Iterating Elements in boost::tuple, template style
In my day job I use a mix of perl and C++, along with awk, sed, and various little languages. In our C++ we use a lot of boost, especially simple things like the date_time libraries and tuple. Tuple is a neat little thing, sort of like std::pair except it lets you have up to 10 elements of arbitrary type instead of just the two. One of the major things that it gives you is a correct operator<, which gives you the ability to use it as a key in std::map. Very handy. One tricky thing, though, is generically iterating over every element in the tuple. What then?
It's easy to get at individual elements when you know how many there are and what their types are:
typedef tuple<int, string, bool> delicious_tuple;
delicious_tuple foo(1, "hi", false);
// get<N>(tuple_type) gives you a reference to the Nth element
cout << get<0>(foo) << endl
<< get<1>(foo) << endl
<< get<2>(foo) << endl;
But what if you don't know those things? A really common situation where this comes up is serialization, where you have a diverse set of tuples and you don't want to write a whole bunch of glue code. tuple overrides operator<< and operator>> for ostreams and istreams, which by default read and write strings:
delicious_tuple foo(2, "there", true);
cout << foo << endl; // prints "(2 another one true)"
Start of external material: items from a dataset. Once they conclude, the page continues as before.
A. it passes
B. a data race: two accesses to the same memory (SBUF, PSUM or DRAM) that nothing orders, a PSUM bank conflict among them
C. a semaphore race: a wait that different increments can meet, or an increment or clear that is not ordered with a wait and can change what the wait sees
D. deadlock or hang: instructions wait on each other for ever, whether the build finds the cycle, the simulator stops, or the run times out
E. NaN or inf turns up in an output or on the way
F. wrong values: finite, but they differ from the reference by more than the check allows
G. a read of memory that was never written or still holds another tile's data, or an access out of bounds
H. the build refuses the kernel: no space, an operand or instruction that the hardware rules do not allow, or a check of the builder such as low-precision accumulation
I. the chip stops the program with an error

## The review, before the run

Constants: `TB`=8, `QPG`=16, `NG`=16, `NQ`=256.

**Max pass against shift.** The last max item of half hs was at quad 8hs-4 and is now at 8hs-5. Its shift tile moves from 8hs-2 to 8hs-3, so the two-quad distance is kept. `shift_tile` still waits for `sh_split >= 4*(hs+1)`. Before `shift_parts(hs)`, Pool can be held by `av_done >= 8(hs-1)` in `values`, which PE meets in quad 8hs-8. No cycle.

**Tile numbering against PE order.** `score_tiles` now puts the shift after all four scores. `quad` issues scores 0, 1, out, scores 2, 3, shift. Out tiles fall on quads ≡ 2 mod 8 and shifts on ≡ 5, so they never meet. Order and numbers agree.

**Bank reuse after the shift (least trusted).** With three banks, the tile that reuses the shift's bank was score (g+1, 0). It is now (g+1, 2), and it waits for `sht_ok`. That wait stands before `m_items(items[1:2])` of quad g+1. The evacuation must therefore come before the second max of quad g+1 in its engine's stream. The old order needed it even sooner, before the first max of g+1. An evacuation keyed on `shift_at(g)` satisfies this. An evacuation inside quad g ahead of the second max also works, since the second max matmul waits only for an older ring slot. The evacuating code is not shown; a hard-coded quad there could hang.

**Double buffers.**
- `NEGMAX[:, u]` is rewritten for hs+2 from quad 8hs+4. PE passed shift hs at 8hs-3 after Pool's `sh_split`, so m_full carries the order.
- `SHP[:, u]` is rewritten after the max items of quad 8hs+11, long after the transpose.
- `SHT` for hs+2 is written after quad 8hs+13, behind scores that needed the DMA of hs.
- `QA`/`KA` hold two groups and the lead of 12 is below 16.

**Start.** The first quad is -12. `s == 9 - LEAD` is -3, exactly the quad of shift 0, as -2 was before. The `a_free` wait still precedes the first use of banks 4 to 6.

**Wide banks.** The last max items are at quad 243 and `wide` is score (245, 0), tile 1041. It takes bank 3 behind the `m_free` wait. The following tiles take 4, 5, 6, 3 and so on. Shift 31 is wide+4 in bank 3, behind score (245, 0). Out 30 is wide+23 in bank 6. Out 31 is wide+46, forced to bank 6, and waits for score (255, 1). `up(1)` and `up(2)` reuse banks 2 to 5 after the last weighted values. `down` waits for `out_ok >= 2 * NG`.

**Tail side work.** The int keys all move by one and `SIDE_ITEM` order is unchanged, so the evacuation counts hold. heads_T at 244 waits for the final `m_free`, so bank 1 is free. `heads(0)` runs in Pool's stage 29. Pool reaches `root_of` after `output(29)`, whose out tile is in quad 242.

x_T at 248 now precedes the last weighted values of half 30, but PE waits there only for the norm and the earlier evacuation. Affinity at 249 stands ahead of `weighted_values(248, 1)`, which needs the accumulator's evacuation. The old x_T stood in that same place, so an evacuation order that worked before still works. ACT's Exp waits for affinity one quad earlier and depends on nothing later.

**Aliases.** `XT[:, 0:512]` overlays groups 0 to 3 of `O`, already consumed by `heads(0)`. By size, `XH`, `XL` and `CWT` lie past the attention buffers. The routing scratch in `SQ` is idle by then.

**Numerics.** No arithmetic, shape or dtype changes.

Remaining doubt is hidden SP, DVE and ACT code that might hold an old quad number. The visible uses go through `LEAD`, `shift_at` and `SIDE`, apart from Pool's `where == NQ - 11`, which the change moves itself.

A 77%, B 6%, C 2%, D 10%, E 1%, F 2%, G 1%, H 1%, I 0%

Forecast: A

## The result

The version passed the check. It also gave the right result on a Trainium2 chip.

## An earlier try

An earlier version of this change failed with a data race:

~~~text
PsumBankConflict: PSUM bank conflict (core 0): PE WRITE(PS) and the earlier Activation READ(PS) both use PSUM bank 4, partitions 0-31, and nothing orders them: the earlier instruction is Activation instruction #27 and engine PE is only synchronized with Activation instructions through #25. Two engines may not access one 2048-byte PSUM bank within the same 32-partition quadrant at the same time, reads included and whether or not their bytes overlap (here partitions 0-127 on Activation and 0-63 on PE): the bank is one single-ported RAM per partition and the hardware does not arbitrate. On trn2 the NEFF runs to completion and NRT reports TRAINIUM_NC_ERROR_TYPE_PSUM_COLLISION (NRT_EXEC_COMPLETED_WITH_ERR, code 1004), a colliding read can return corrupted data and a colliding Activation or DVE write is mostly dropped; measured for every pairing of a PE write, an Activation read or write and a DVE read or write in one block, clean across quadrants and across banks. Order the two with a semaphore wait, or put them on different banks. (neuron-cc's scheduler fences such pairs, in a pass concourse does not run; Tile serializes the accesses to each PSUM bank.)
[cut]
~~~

Sometimes that just doesn't cut it, though. If you want to serialize to JSON or XML or something, you have to be able to generically get at each element. You could write a macro using the boost preprocessor or just by itself, but that's kinda lame. You could dig into the guts of tuple, which is actually just a compile-time set of cons cells, but that gets complex. Let's break out a little template metaprogramming and see where we get:
template<typename tuple_type, typename F, int Index, int Max>
struct foreach_tuple_impl {
void operator()(tuple_type & t, F f) {
f(boost::get<Index>(t), Index);
foreach_tuple_impl<tuple_type, F, Index + 1, Max>()(t, f);
}
};
template<typename tuple_type, typename F>
void foreach_tuple_element(tuple_type & t, F f)
{
foreach_tuple_impl<
tuple_type,
F,
0,
boost::tuples::length<tuple_type>::value - 1
>()(t, f);
}
Simple, right? Let's start at the bottom. foreach_tuple_element takes any old tuple and any old function as arguments. It then instantiates a foreach_tuple_impl with those arguments, as well as two additional template arguments. First, a 0, which is the index to start iterating at. Second, the length of the tuple minus one, which we'll get to in a second. foreach_tuple_impl calls f with the value at index Index using boost::get<Index>(t) and then recursively calls itself with Index + 1. Great! Done! Time for a beer and a bratwurst and a happy Memorial Day!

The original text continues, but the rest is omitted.